Jurist Dreier: Grundgesetz und Demokratie nicht in akuter Gefahr

Die Demokratie in Deutschland vor dem Ende? Der Würzburger Rechtsphilosoph Horst Dreier bleibt unaufgeregt. Manche Schwarzmalerei sei stark überzeichnet.

Der Jurist und Philosoph Horst Dreier sieht Rechtsstaat, Demokratie und Verfassung in Deutschland nicht im Grundsatz bedroht – auch nicht durch die AfD. “Manche malen da Dystopien an die Wand, vor allem bezüglich der Stärke der AfD. Das halte ich für stark übertrieben”, sagte Dreier der Zeitschrift “Christ in der Gegenwart” (Freitag). “Ich glaube nicht, dass die AfD in Thüringen eine Chance hat, 50 Prozent zu gewinnen. Und ich glaube nicht, dass sie bundesweit eine Chance hat, auch nur 30 Prozent zu gewinnen.” Von einer Mehrheit der AfD sei die Bundesrepublik “zum Glück weit entfernt”.

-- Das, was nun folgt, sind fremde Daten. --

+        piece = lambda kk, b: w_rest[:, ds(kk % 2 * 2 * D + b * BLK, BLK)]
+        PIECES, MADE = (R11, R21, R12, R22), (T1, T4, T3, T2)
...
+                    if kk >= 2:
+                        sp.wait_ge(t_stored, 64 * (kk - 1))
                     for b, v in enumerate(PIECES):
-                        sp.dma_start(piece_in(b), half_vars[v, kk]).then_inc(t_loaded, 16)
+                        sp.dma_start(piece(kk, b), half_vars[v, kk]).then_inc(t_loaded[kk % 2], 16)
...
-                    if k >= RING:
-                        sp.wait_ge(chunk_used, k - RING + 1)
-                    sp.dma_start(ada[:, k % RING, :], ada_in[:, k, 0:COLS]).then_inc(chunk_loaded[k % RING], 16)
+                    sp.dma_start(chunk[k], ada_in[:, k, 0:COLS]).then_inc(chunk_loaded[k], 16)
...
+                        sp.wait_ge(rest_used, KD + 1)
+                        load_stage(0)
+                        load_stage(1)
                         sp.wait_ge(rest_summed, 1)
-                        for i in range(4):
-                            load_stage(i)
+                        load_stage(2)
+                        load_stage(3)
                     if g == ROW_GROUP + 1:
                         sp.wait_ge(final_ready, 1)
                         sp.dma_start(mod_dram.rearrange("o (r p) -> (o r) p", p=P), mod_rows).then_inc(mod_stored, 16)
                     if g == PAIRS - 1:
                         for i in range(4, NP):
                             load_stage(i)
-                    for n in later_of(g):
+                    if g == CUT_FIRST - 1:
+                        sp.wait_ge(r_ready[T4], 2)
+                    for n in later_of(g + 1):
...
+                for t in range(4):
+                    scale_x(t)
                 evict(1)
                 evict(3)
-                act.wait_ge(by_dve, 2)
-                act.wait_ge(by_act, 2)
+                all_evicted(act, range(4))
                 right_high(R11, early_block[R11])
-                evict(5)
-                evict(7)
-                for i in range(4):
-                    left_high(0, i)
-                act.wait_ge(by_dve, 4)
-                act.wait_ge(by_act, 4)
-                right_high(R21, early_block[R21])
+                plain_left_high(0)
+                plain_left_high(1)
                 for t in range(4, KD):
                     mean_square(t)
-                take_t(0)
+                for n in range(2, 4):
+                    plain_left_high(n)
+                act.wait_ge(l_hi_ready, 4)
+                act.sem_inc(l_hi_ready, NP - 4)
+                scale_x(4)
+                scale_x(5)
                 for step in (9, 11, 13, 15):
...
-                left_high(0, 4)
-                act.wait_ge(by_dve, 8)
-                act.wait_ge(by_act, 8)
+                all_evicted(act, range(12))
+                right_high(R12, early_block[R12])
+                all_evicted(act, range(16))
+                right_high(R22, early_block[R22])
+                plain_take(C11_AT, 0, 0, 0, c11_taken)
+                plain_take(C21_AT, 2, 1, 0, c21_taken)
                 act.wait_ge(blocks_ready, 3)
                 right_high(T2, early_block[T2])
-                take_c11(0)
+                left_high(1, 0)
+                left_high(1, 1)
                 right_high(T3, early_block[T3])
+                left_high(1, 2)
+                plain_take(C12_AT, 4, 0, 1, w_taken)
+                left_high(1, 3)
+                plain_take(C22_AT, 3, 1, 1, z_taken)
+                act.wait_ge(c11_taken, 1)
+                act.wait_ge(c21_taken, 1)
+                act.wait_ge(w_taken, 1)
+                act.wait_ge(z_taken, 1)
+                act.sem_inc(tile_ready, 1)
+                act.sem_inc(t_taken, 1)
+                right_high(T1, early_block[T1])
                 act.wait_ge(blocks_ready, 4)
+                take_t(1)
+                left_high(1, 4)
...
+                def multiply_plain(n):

Der 75. Jahrestag des Grundgesetzes in der kommenden Woche falle aber in unruhige Zeiten, sagte Dreier. “Wir waren beim 50-jährigen Verfassungsjubiläum doch alle vergleichsweise hoffnungsfroh, dass es mit der Demokratie weltweit aufwärts gehen würde.”

Die Grundrechte strahlten heute auf die gesamte Rechtsordnung aus. Zuletzt habe das Verfassungsgericht in seinem Urteil zum Klimaschutz sogar die Wirkung von politischen Entscheidungen auf die kommenden Generationen in die Urteilsfindung einbezogen. “Was wir heute aus den Grundrechten rauslesen, hätten sich die Mütter und Väter des Grundgesetzes 1949 bei der Verabschiedung des Grundrechtskatalogs keinesfalls träumen lassen.”

Der Würzburger Staatsrechtler beschrieb, in Deutschland sei es gelungen, das vor 75 Jahren in Kraft getretene Grundgesetz auch auf neue, sich verändernde Fragen und Verhältnisse anzuwenden. Die Wirkung der Grundrechte habe sich in den Jahrzehnten stark erweitert. Nicht so sehr durch Verfassungsänderungen, sondern vor allem durch die Rechtsprechung des Bundesverfassungsgerichts, sagte Dreier. “Man hat die Grundrechte extensiv ausgelegt, also ihren Schutzbereich so weit wie möglich ausgedehnt.”